We conclude that, with respect to disclosure of transitional climate-related risks (risks to issuers from current or prospective regulatory demands and broader market trends toward a carbon-neutral world), new disclosure rules would be either redundant or outside the scope the SEC’s statutory authority.
Concerning mandatory disclosure of physical risk (a company’s risk to physical assets, markets, and supply chain due to climate-related extreme weather events), we express concern that the unreliability of the nascent discipline of “event attribution science” (which strives to identify causal links from human-influenced climate change to extreme weather events) would force issuers into rampant speculation that would be of little use to investors. It is not consistent with the SEC’s mission (and is likely outside its current statutory authority) to mandate disclosures that would be of little or no use to investors.

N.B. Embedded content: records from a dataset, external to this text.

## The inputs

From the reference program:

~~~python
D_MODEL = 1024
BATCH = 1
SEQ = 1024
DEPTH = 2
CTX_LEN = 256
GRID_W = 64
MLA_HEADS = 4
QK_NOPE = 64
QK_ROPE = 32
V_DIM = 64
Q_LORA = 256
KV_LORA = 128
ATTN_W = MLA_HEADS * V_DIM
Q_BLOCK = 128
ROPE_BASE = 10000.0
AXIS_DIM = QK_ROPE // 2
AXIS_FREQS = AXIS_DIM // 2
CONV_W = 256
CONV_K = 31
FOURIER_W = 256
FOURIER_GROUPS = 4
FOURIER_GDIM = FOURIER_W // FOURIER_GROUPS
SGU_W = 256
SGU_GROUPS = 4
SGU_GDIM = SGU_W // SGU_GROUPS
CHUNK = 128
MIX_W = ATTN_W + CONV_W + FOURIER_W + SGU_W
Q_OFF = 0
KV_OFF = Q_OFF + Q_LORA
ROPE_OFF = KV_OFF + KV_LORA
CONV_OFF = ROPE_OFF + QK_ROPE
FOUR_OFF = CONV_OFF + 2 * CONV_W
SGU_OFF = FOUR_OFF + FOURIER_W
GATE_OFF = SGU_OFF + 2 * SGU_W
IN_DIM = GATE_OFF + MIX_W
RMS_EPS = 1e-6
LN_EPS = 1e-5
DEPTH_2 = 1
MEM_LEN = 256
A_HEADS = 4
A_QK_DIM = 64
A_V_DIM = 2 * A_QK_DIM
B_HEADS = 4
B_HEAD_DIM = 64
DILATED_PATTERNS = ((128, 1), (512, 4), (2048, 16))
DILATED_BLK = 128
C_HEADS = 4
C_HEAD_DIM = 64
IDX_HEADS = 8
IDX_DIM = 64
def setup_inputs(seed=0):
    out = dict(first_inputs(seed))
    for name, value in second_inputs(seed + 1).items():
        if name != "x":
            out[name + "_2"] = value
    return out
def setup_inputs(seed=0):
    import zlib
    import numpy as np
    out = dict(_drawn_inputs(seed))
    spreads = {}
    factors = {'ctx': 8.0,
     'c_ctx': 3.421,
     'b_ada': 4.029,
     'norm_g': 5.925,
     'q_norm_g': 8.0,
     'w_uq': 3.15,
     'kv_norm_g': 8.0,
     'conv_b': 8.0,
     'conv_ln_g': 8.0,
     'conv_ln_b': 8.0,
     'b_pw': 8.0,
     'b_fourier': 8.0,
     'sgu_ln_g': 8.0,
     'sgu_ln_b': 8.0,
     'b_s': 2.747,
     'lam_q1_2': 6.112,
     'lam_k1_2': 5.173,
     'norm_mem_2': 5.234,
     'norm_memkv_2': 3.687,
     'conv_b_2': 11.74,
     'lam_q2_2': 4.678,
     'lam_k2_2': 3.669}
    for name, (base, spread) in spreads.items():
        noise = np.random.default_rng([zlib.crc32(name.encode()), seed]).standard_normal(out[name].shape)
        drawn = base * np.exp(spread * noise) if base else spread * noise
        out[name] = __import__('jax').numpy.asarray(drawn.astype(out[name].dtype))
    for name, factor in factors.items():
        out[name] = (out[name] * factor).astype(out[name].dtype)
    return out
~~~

Finally, we conclude by highlighting the potential for some unintended consequences of mandatory disclosures in this area. For example, the burden of such disclosures may force some currently public companies to go private. This would have the result of further reducing the already decreasing number of investment opportunities for Main Street investors. Moreover, capital may shift abroad to markets that do not require climate-related disclosures, making U.S. markets less competitive. And perhaps most concerning, new climate disclosure rules may force larger, more eco-friendly companies to reduce their carbon footprint by selling off fossil-fuel-based assets and business lines. These assets may be purchased by private or foreign companies that are less concerned about the environment. This may actually result in a net increase in carbon emissions.